ISSN (Print): 1389-2037
ISSN (Online): 1875-5550

Prospects for Using Proteinase Inhibitors to Protect Transgenic Plants Against Attack by Herbivorous Insects

Author(s): John A. Gatehouse

Volume 12, Issue 5, 2011

Page: [409 - 416] Pages: 8

DOI: 10.2174/138920311796391142

Price: $65

Abstract

Proteinase inhibitors which act on the digestive enzymes of insect herbivores are a basic mechanism of plant defence. Attempts to exploit this defence mechanism in plant genetic engineering have used over-expression of both endogenous and exogenous inhibitors. While significant protection against insect pests has been routinely achieved, the engineered plants do not show levels of resistance considered commercially viable. As a result of selective pressures, insect herbivores have developed multiple mechanisms of adaptation to overcome the defensive effects of plant proteinase inhibitors. Common polyphagous crop pests are well adapted to deal with a range of different inhibitors, which have only limited effects on fitness as a result. A range of strategies have been attempted to improve effectiveness of proteinase inhibitors as antimetabolites towards insects, including selection for inhibitory activity against insect digestive enzymes, mutagenesis for novel inhibitory activity, and engineering inhibitors with multiple functions.
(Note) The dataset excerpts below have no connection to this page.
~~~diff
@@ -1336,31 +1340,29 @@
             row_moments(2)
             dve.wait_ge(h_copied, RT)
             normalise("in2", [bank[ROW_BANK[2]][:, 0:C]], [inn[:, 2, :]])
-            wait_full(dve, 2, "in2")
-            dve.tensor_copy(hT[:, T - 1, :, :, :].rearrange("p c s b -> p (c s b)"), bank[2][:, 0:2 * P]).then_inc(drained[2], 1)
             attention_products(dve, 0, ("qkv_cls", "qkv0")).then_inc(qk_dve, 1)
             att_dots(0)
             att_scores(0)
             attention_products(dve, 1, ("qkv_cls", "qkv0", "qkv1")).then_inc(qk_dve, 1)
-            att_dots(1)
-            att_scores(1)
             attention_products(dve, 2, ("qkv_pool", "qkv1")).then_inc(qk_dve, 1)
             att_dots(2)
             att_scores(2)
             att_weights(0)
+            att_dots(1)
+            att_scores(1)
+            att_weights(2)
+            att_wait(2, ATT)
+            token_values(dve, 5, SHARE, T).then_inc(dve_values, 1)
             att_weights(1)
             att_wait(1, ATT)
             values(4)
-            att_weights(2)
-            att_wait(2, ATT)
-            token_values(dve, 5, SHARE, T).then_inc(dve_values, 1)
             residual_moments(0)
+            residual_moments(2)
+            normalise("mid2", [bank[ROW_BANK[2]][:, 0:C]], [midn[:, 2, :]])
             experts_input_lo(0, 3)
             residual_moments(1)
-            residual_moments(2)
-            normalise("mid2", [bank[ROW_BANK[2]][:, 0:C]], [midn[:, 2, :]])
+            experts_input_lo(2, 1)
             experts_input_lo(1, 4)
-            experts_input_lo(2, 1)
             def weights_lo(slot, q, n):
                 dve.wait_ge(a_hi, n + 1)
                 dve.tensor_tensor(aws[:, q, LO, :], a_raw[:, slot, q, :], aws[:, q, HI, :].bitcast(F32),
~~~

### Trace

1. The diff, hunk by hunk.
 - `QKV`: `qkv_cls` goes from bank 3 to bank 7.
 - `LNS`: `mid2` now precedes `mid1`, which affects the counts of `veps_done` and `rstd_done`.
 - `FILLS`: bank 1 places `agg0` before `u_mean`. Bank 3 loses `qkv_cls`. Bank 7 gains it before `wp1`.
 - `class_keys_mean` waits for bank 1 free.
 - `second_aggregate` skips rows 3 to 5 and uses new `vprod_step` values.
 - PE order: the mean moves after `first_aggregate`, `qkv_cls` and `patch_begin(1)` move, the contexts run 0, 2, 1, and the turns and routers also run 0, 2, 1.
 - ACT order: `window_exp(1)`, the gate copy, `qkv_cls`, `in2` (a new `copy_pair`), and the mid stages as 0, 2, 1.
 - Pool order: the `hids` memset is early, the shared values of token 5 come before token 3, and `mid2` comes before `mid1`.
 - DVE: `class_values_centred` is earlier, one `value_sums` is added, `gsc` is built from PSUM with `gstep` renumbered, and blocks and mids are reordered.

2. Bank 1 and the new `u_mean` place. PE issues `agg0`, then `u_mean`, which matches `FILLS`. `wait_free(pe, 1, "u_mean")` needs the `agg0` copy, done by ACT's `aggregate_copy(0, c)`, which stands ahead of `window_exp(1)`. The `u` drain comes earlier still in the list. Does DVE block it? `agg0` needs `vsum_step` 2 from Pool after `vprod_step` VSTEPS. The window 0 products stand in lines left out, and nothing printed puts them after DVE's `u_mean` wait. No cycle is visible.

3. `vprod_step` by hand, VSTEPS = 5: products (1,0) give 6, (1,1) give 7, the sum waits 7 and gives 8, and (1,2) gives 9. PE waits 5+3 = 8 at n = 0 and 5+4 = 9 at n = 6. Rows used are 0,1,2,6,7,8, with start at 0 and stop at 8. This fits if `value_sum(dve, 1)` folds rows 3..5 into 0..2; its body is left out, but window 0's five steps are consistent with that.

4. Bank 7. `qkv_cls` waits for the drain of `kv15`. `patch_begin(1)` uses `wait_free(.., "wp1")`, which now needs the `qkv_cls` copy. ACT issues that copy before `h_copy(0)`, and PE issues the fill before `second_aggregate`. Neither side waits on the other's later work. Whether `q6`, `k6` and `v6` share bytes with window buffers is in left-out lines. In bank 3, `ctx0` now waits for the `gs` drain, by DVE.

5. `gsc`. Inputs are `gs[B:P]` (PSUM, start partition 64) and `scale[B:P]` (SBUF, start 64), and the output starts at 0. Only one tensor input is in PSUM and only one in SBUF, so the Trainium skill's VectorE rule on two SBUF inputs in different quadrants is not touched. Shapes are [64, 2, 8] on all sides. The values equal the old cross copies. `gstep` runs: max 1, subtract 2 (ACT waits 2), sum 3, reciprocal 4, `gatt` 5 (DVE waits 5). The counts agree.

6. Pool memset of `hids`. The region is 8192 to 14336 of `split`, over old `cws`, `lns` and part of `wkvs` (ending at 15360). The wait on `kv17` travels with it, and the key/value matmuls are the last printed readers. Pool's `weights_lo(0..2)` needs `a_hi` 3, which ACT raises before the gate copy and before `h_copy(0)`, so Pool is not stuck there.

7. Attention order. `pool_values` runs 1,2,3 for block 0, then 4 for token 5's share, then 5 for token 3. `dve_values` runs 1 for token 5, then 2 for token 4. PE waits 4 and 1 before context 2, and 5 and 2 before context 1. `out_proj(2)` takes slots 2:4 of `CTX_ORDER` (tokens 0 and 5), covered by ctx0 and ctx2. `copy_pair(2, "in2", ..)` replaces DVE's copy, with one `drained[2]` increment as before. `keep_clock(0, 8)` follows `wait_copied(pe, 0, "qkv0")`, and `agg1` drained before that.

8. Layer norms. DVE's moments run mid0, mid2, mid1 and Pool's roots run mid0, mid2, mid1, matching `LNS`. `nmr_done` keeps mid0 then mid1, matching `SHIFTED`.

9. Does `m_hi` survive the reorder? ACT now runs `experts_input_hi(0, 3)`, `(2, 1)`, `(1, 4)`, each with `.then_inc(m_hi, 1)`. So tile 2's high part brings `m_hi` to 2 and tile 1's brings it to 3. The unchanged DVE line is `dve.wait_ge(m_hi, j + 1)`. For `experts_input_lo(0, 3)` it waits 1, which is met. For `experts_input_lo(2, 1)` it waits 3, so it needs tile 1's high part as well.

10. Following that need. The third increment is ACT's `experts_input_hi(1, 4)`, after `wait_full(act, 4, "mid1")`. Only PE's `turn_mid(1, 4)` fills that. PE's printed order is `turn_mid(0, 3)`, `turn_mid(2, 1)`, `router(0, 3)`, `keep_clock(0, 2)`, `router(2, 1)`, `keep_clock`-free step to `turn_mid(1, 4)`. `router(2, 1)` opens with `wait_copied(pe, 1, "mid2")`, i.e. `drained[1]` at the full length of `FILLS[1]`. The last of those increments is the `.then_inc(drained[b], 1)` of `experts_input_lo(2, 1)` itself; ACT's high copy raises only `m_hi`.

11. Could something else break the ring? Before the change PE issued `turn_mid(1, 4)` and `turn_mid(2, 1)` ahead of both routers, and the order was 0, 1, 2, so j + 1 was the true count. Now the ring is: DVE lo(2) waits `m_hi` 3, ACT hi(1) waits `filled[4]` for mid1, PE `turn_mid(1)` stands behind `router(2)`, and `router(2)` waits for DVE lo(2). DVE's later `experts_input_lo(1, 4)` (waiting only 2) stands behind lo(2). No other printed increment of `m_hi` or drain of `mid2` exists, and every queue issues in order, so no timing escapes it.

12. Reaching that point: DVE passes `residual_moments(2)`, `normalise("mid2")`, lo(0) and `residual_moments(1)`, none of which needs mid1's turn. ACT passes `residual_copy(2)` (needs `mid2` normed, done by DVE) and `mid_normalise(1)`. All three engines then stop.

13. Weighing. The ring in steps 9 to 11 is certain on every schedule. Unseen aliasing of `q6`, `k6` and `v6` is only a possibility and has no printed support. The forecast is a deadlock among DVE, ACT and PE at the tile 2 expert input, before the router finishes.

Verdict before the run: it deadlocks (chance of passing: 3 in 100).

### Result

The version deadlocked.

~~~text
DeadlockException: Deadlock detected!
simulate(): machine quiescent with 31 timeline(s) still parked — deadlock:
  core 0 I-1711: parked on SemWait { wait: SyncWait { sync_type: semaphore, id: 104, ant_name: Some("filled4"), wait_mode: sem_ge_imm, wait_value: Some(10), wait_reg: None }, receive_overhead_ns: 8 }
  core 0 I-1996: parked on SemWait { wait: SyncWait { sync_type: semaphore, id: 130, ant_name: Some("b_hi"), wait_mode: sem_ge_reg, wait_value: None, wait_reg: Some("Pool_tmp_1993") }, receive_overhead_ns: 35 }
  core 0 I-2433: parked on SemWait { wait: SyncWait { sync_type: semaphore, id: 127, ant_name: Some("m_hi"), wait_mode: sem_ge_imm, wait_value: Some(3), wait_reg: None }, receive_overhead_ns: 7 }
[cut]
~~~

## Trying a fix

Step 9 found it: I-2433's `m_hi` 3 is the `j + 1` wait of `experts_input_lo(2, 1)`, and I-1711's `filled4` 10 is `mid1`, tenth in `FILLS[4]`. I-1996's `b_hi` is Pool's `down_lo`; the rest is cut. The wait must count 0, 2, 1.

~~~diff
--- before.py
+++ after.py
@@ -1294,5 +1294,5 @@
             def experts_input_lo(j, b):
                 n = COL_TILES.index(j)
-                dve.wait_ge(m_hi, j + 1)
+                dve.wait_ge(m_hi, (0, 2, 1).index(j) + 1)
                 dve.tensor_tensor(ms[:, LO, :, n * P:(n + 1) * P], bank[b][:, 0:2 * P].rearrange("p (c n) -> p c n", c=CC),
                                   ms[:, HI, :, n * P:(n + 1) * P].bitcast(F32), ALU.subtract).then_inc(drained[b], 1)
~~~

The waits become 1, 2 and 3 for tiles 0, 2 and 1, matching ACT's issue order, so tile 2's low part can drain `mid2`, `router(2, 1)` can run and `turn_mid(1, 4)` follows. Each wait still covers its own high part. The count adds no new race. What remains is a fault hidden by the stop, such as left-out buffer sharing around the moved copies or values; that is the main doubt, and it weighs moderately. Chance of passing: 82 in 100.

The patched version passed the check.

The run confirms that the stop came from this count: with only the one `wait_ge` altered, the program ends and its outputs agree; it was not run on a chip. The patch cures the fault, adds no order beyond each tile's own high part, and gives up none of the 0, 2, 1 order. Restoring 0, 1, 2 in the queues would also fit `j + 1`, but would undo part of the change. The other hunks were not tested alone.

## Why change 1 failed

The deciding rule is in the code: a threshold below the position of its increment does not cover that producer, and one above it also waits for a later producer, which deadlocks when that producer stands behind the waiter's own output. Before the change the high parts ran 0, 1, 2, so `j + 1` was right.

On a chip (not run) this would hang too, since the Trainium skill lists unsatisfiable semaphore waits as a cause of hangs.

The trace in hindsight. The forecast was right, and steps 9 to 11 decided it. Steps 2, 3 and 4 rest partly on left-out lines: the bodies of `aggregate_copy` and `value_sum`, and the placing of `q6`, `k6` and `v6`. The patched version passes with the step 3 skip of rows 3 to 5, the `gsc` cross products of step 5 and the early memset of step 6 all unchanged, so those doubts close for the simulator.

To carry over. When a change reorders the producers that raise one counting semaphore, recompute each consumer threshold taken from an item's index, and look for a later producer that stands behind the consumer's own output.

However, proteinase inhibitor genes have only been used in transgenic crops in combination with other insecticidal genes. In Chinese genetically engineered cotton varieties which express Bt toxins as an insecticidal protein against lepidopteran larvae, the CpTI (cowpea trypsin inhibitor) gene has been employed as a second transgene to improve protection. This gene combination represents the only commercial deployment of a proteinase inhibitor transgene to date, with Bt/CpTI cotton grown on over 0.5 million hectares in 2005. Future prospects for using proteinase inhibitor genes to enhance insect resistance in transgenic crops will require reassessment of their mechanisms of action, particularly in affecting processes other than digestion, as exemplified by effects on sap-feeding hemipteran pests.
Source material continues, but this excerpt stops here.